**Task description:** In the entries that follow, the first line to write out is the one containing "4499.3 us |", and the last is the one containing "2393 ns each |". Reproduce that stretch exactly, with nothing before or after it.
== Segment start ==
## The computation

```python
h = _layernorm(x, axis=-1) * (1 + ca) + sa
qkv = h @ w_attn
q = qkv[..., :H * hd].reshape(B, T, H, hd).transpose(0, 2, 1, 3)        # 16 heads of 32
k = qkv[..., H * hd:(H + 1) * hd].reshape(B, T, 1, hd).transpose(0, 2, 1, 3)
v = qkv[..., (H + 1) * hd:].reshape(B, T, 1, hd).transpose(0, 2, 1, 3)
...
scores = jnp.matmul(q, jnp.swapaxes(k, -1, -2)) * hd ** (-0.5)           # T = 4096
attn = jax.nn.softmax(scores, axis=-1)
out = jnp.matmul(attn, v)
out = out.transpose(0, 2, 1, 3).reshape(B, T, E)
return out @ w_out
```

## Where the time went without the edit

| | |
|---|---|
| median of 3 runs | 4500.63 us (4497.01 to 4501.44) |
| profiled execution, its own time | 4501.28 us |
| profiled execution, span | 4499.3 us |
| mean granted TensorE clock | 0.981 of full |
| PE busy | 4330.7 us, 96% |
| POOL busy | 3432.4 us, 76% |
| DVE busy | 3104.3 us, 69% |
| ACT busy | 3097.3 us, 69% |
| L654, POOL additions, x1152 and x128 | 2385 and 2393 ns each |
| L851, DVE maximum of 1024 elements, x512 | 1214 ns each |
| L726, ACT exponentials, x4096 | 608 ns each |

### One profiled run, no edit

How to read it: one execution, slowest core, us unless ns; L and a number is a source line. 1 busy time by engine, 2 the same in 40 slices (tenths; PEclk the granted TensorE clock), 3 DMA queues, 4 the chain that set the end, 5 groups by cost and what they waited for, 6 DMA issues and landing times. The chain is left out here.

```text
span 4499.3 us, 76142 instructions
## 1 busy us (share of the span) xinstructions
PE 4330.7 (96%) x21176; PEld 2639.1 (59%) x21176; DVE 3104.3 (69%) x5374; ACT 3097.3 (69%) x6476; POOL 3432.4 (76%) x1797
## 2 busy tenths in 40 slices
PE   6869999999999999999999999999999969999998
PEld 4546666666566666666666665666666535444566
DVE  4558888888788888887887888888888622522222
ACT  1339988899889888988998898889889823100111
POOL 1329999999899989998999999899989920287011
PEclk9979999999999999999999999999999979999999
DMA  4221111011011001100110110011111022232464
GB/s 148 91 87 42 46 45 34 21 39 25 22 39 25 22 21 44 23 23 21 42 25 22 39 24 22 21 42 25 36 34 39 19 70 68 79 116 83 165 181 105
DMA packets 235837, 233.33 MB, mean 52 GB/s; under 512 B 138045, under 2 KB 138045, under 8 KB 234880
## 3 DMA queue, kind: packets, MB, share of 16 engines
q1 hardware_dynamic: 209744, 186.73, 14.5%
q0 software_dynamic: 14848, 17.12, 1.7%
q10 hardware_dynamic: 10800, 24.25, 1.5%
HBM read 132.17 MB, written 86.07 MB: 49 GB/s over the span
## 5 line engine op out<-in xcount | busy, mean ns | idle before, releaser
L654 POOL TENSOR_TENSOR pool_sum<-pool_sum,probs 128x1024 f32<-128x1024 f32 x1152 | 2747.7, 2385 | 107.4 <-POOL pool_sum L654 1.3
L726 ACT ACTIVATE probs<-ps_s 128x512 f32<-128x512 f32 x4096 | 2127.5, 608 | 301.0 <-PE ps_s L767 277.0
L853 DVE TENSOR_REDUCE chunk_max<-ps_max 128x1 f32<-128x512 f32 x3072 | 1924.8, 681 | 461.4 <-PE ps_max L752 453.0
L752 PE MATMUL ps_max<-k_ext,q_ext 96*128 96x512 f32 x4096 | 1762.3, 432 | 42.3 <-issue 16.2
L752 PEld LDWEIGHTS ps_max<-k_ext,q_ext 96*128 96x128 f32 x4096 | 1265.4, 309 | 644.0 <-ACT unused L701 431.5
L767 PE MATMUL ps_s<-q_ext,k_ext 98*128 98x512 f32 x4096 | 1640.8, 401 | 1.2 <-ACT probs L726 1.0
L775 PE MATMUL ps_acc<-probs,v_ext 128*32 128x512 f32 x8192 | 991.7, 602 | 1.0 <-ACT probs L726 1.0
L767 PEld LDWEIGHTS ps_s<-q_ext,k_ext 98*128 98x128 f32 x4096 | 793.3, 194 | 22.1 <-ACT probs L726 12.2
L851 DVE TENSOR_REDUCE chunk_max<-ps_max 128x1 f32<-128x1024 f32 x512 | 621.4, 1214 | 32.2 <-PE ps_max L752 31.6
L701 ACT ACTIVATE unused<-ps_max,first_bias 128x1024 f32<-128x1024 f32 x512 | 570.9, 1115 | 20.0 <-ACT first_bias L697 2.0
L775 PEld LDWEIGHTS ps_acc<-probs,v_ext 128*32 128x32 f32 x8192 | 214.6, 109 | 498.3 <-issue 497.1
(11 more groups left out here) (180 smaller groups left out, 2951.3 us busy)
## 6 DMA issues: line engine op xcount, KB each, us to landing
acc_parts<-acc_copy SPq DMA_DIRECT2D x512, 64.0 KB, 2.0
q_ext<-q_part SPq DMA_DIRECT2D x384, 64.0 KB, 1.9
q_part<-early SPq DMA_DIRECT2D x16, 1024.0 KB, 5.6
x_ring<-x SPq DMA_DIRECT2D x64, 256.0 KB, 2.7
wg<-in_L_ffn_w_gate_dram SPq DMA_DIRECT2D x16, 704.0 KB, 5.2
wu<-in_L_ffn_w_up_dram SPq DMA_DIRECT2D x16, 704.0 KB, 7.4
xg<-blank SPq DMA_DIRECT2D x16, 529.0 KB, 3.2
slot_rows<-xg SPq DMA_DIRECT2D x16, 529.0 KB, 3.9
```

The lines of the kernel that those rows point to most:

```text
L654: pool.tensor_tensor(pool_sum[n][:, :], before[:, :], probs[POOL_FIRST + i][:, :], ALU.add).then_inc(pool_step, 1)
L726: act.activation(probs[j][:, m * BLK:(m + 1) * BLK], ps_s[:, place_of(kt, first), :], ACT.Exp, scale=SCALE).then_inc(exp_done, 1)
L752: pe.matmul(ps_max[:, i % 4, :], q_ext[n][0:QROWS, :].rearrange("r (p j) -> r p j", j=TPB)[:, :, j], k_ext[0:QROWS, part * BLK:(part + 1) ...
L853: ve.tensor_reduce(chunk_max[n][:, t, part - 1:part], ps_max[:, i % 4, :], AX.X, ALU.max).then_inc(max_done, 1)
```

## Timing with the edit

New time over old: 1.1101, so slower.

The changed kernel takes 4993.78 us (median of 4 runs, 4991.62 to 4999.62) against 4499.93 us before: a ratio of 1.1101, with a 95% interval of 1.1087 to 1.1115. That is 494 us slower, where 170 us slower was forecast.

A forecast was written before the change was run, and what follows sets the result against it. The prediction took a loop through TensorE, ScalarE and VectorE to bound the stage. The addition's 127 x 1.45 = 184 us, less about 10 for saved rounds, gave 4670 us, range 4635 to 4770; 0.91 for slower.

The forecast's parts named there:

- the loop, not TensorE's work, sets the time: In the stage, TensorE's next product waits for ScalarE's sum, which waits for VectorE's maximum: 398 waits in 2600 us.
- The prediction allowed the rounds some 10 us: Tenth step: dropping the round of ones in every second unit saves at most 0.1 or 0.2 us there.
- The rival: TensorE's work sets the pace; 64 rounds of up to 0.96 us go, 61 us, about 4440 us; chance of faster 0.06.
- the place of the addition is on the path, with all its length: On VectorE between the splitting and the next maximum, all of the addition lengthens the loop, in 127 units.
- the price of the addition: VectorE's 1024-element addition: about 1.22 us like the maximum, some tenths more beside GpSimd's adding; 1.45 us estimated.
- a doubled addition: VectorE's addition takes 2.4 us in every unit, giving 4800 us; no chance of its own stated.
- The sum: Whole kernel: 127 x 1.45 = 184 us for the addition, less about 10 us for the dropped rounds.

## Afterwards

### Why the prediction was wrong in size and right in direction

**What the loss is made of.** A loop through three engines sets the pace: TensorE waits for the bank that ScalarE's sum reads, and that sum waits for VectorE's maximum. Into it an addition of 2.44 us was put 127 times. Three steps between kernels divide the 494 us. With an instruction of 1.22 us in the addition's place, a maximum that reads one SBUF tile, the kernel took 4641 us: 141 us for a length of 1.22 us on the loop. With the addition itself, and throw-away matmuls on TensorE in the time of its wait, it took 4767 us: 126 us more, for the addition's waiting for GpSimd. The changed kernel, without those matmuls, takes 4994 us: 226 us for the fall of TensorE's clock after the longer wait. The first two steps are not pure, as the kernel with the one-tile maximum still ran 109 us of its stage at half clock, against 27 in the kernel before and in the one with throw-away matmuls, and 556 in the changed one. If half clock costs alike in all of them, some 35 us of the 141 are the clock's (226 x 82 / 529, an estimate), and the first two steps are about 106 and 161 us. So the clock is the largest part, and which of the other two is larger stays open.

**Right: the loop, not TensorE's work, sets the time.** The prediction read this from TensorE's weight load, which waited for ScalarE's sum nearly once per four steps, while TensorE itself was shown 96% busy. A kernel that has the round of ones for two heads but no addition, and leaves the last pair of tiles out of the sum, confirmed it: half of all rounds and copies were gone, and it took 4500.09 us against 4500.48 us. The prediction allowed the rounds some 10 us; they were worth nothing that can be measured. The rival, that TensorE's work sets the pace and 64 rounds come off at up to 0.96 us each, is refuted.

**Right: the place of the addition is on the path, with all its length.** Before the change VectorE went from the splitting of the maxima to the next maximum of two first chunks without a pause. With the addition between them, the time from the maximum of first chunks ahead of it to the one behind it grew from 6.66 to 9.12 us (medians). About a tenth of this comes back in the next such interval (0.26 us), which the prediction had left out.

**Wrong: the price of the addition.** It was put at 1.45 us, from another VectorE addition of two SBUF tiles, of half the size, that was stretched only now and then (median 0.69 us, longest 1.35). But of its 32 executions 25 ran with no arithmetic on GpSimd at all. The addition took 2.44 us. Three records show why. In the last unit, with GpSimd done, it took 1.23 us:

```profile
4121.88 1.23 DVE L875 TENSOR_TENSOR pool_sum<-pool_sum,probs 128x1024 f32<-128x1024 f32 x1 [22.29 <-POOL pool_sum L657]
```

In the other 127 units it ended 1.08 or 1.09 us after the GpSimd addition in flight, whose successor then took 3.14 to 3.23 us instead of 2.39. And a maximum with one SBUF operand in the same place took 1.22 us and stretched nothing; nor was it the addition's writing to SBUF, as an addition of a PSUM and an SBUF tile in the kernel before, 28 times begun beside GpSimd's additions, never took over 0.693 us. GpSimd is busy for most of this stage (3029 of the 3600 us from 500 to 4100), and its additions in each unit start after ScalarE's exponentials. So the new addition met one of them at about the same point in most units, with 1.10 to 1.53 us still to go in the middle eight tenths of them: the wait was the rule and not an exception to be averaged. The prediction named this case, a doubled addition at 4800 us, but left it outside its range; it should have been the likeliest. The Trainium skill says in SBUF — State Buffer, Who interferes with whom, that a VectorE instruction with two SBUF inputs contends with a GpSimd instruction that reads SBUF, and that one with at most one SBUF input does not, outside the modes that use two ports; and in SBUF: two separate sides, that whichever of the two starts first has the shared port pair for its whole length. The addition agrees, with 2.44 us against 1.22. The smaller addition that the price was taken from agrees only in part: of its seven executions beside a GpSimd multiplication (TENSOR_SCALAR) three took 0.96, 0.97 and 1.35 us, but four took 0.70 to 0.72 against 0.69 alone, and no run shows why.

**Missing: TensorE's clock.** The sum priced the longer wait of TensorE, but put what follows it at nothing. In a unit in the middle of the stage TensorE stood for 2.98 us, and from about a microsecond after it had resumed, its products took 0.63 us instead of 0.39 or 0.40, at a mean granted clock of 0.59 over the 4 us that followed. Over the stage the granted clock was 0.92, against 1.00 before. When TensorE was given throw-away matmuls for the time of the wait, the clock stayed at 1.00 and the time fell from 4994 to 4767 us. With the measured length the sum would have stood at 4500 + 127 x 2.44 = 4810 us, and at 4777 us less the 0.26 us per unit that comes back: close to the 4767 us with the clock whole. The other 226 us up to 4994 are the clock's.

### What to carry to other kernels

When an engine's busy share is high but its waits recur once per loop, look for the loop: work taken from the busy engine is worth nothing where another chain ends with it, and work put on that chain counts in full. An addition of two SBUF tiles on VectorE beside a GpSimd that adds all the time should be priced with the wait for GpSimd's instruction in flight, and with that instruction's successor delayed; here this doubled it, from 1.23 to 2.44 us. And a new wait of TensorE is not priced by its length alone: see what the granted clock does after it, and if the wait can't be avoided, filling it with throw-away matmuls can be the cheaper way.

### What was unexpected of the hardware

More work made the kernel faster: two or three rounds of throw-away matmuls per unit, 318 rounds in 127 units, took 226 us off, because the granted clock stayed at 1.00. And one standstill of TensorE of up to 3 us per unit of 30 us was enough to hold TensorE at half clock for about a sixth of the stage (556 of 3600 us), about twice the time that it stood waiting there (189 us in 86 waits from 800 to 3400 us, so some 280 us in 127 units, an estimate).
== Segment end ==
**Task response:**
| profiled execution, span | 4499.3 us |
| mean granted TensorE clock | 0.981 of full |
| PE busy | 4330.7 us, 96% |
| POOL busy | 3432.4 us, 76% |
| DVE busy | 3104.3 us, 69% |
| ACT busy | 3097.3 us, 69% |
| L654, POOL additions, x1152 and x128 | 2385 and 2393 ns each |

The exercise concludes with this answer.